- 17
- May
2010
"Family, money and death are a combustible combination" -- Attorney Les Kotzer, author of Where There's an Inheritance...
Poorly executed wills can cause devastating family feuds. The survivors can end up spending enormous amounts on attorney fees in order to fight each other. They build up difficult-to-erase hard feelings and waste years distracted over the battles. It is all too common for entire inheritances to be eaten up by conflict over who should have gotten what.
Here are some tips on how to avoid future conflict:
- Earmark the stuff. Your heirs may have feelings about your personal possessions that you are not even aware of. They may not be able to work out among themselves how to divide specific items. Family china, silver, portraits, collections, knick-knacks and other one-of-a-kind family items can be emotional flashpoints. More than one heir may feel entitled to a specific possession. Better to ask them now if there are things they would like to have, and make your decisions about who should receive those items.

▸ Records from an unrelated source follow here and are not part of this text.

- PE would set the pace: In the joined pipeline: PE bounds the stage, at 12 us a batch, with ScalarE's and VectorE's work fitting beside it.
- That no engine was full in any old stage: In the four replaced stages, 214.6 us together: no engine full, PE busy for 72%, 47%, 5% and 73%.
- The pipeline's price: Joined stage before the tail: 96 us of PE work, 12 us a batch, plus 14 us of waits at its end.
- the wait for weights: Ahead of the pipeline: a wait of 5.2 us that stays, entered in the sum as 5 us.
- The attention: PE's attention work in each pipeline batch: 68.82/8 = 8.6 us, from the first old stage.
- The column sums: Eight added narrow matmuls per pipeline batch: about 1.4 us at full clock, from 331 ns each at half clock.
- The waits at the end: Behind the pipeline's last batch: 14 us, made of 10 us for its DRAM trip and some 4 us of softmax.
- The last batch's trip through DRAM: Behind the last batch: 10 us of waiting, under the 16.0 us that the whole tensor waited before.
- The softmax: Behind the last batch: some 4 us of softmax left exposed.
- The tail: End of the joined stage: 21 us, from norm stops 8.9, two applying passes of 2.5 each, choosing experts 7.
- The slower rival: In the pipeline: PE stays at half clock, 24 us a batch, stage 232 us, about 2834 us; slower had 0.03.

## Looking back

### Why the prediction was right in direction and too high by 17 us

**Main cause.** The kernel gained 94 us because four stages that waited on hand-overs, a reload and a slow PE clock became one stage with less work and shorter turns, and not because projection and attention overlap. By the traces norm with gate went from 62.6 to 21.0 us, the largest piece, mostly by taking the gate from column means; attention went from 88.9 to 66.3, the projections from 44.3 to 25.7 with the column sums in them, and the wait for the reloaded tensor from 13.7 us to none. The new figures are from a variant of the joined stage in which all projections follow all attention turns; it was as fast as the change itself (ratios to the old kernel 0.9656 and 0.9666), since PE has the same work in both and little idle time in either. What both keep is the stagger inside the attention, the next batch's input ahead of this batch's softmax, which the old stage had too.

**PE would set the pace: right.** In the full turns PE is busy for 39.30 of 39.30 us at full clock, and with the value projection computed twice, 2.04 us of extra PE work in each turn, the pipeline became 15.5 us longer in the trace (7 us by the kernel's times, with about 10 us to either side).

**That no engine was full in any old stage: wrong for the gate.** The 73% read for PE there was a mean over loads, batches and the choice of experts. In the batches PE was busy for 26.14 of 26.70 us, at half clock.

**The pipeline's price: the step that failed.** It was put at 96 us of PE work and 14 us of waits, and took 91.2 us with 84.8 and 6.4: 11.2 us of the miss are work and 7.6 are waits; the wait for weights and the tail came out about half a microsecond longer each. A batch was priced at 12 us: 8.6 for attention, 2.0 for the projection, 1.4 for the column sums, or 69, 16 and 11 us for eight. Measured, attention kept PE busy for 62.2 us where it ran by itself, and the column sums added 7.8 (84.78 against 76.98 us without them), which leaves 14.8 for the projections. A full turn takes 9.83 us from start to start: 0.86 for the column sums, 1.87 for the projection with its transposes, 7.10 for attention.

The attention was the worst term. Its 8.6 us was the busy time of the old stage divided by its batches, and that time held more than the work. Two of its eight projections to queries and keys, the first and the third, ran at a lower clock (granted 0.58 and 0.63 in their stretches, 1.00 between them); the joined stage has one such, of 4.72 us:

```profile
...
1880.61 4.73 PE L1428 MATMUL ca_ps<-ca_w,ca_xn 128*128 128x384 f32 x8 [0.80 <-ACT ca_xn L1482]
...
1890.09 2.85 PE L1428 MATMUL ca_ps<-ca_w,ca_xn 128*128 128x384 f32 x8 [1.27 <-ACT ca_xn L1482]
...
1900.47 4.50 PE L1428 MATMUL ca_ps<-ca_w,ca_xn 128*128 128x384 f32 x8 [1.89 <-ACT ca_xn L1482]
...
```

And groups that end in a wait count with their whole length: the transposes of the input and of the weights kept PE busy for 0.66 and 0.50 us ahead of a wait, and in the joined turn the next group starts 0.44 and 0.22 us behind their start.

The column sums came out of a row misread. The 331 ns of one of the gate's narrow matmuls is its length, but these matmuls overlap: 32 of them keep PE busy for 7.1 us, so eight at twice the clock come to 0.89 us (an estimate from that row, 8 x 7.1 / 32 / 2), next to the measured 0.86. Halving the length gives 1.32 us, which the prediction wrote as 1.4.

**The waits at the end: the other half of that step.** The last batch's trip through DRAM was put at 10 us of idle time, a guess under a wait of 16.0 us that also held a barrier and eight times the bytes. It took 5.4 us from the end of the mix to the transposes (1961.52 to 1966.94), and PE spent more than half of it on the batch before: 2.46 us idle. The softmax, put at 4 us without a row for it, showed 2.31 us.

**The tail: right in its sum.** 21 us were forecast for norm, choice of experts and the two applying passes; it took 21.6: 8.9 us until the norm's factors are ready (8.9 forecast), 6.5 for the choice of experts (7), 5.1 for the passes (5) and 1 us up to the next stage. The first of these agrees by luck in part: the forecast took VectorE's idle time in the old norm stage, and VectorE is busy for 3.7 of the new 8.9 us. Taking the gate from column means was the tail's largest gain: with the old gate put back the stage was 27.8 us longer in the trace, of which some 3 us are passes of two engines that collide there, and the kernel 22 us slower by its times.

- Name an impartial executor. Many parents choose their oldest adult child as executor, without considering whether one of the other siblings might be better equipped for the task. In any case, naming a child as executor may create resentment in the other siblings. Naming all children as co-executors can create deadlocks. It may be better to appoint an outsider: a trusted family friend or a private fiduciary.
- Consider how your estate may change. The poor economy has provided a painful lesson: your estate may be smaller when you die than it is today. (Of course, it could be bigger also!) Say you had a $500,000 estate and you set aside $100,000 of it to go to charity, with the remainder to go to your children. What if, as the years went by, the estate shrank to $101,000? You would give $100,000 to charity, and $1000 to your children. It is going to be important to set up the will to do what you want regardless of how circumstances change.
- Beware of unintended consequences. A woman left money for the care of her beloved dog, with the remainder going to her brother when the dog died. The brother killed the dog and collected the inheritance. It is safe to say that this was not the intended consequence.